The theme and outlook of “The Stranger” are highly indicative of the philosophy of the absurd, which Camus played an instrumental role in developing. Having only heard bits and pieces of absurdism in the past, reading “The Stranger” was my formal introduction. I was equally appalled and in agreement with Meursault’s detached approach to life. In many ways, I thought Meursault had gotten it all figured out. It was as if he had completely seen through the absurdity and pointlessness of living and had relegated himself to the role of the observer, beyond the desires and concerns of our three-dimensional world. I found this to be appealing. After all, I believed my suffering to be a direct result of caring and feeling too much. If I could just become detached like Meursault, nothing in life could bother me anymore. However, I came to the conclusion that such an endeavor is also meaningless, for I am still human and emotional detachment is virtually impossible. And what “The Stranger” ultimately accomplished for me was the realization that the emotional anguish that I treated like a curse eventually turned out to be a blessing. Whenever I write, the depth and intensity of what I feel becomes a gift, a rich source of human experience. As a result, my writing has become more meaningful and my emotional state more stable.

I don’t think Camus intended to frame Meursault as some sort of ideal human being. In fact, I believe quite the opposite. Yes, adhering to absurdism does involve the keen understanding of how absurdly pointless and futile our existence is. But the conclusion that one should derive from this perspective should not be one of extreme resignation and indolence. Actually, it should be one of exaltation, a peerless sense of exuberance that life’s limited and absurd offerings are reasons to consider it valuable. As much as Camus wrote about a stranger, I also found an unexpected friend, someone who elevated my worldview which continues to inform my approach to life, even if it is in disagreement.

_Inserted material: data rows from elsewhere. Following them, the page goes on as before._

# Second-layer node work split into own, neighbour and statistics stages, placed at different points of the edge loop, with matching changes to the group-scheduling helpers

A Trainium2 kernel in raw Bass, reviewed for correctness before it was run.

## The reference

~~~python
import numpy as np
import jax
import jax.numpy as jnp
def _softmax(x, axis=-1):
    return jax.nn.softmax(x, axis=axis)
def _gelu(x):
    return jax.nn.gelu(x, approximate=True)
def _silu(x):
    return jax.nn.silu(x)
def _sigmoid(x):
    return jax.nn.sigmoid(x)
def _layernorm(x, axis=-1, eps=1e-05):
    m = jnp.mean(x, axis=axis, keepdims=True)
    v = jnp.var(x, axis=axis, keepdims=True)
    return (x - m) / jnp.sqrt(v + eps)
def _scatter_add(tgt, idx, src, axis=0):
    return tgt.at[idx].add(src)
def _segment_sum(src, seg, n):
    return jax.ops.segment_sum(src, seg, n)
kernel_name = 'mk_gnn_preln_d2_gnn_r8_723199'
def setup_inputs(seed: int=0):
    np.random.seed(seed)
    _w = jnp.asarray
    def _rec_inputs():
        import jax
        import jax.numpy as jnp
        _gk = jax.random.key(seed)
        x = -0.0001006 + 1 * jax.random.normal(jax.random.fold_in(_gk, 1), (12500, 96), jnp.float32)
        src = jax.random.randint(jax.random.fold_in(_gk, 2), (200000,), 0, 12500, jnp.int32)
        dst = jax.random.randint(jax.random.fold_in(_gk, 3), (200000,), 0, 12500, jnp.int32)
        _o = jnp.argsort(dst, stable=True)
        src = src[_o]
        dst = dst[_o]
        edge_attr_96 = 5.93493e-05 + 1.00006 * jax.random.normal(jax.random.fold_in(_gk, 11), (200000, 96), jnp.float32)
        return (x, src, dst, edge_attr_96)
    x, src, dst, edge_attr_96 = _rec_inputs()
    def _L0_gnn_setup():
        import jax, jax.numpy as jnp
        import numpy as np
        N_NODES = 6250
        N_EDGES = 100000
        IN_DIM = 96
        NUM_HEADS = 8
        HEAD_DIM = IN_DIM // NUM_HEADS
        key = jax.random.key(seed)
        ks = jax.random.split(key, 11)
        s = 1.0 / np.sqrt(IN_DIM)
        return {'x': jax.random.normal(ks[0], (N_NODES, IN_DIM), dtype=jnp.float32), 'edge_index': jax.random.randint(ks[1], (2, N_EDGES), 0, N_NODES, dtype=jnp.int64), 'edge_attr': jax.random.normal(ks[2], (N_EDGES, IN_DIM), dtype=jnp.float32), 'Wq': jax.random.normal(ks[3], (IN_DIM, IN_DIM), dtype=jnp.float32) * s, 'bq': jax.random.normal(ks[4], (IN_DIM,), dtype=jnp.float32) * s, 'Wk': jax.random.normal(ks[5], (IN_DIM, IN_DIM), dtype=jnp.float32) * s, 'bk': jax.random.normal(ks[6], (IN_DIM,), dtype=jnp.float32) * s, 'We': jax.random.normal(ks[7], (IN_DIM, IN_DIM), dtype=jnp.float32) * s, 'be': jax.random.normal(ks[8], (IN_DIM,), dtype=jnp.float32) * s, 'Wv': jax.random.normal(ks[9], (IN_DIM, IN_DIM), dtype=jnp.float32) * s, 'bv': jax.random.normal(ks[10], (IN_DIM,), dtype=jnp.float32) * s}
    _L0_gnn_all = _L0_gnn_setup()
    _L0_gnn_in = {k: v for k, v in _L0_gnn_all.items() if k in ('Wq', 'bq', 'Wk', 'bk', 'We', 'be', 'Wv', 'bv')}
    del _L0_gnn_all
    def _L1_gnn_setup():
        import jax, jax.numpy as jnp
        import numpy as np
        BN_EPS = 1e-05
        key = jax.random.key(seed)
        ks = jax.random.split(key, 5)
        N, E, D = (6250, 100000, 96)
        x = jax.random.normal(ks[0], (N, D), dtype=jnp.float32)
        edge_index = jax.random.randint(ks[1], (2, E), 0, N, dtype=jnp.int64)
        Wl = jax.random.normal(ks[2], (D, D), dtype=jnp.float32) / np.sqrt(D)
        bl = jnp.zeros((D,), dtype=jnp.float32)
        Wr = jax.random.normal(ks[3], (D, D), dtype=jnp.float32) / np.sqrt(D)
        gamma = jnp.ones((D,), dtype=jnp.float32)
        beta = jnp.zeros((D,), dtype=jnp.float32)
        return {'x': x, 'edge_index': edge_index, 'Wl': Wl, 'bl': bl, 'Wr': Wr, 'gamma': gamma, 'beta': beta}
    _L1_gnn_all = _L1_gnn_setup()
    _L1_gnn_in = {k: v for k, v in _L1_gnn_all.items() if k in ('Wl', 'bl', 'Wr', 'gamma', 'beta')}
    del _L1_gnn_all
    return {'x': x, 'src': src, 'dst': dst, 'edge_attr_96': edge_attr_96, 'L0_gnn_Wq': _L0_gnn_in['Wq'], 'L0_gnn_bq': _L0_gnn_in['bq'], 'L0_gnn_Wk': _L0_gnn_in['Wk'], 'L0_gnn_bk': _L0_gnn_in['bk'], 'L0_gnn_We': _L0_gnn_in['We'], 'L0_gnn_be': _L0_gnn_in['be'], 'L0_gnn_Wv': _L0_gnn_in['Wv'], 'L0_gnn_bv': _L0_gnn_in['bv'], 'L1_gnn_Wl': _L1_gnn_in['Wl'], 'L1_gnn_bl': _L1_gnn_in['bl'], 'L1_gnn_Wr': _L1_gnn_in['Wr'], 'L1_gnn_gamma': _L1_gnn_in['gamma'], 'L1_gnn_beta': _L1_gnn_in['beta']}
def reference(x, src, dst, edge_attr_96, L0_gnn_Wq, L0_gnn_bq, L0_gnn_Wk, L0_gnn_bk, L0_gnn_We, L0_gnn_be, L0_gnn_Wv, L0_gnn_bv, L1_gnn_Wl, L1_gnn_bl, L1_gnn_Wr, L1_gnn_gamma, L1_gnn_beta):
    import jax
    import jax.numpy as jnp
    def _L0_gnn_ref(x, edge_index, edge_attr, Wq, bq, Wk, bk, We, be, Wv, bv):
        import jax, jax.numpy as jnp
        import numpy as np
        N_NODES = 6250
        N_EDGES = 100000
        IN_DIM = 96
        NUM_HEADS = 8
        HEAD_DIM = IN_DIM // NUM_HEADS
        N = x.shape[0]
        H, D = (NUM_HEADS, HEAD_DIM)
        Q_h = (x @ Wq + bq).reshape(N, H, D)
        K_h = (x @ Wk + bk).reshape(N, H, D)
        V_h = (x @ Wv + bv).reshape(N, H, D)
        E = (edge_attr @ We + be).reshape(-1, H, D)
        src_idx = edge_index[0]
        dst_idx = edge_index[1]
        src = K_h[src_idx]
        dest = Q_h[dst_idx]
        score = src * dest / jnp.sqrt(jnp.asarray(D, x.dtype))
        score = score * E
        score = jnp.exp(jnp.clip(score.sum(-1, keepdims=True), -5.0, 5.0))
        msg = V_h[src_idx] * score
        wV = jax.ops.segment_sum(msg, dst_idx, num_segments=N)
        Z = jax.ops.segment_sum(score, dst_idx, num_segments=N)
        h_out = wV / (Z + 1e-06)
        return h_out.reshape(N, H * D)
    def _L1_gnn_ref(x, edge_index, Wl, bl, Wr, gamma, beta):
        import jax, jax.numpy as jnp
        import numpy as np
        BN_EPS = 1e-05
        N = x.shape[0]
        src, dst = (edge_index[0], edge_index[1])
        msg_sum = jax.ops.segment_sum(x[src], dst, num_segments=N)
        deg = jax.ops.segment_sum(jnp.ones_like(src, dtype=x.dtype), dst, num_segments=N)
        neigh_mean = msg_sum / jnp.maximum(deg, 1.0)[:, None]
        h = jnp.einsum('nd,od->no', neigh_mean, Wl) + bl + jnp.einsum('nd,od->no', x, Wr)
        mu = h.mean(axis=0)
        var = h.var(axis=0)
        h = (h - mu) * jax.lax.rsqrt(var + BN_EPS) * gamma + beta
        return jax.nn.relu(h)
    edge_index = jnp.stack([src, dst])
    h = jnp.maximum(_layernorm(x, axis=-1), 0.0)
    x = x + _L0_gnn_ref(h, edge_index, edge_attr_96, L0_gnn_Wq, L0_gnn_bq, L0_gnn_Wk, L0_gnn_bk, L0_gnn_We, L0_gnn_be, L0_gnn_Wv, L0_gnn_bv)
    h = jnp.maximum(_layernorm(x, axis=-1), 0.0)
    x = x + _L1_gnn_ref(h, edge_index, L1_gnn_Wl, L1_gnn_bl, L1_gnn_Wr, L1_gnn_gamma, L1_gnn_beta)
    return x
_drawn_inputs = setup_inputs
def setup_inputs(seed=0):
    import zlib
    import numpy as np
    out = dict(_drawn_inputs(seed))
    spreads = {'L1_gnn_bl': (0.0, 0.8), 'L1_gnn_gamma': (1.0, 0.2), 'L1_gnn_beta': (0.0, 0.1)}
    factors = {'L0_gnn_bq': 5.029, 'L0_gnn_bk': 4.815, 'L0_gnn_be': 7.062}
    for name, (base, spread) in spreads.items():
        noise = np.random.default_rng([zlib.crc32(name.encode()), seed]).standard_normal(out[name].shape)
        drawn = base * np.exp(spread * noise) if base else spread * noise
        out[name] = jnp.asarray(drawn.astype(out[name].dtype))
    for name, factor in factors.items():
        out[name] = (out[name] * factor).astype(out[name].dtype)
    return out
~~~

That all being said, should students be forced to read over the summer, especially considering how life-changing a great novel can be? I say no. You can’t force teenagers to do anything, really. We’ll just bark back with even stronger refusal. Developing a taste and desire for literature has to come naturally to the individual. However, what a teacher may do is provide a channel where kids may develop a sense of literature’s overall importance to becoming a three-dimensional being. Great teachers are as important to a student’s emotional and moral life as any other spiritual guide is. They should not be sheepish in their conviction in the power of great literature. Creating an interest in reading is as much the teacher’s job as it is the student’s. High school teachers should try to understand where their students live emotionally by engaging in their naïve existential questions, their adolescent fascination with the darker aspects of the human mind and their fear of becoming a responsible, functioning adult. Great books and writers have confronted these problems for centuries. If the teacher can forge a connection between these two things, so that reading is as much a cathartic experience as it is entertainment, then I believe students will dig out a few hours during the summer to have their lives changed just as I have.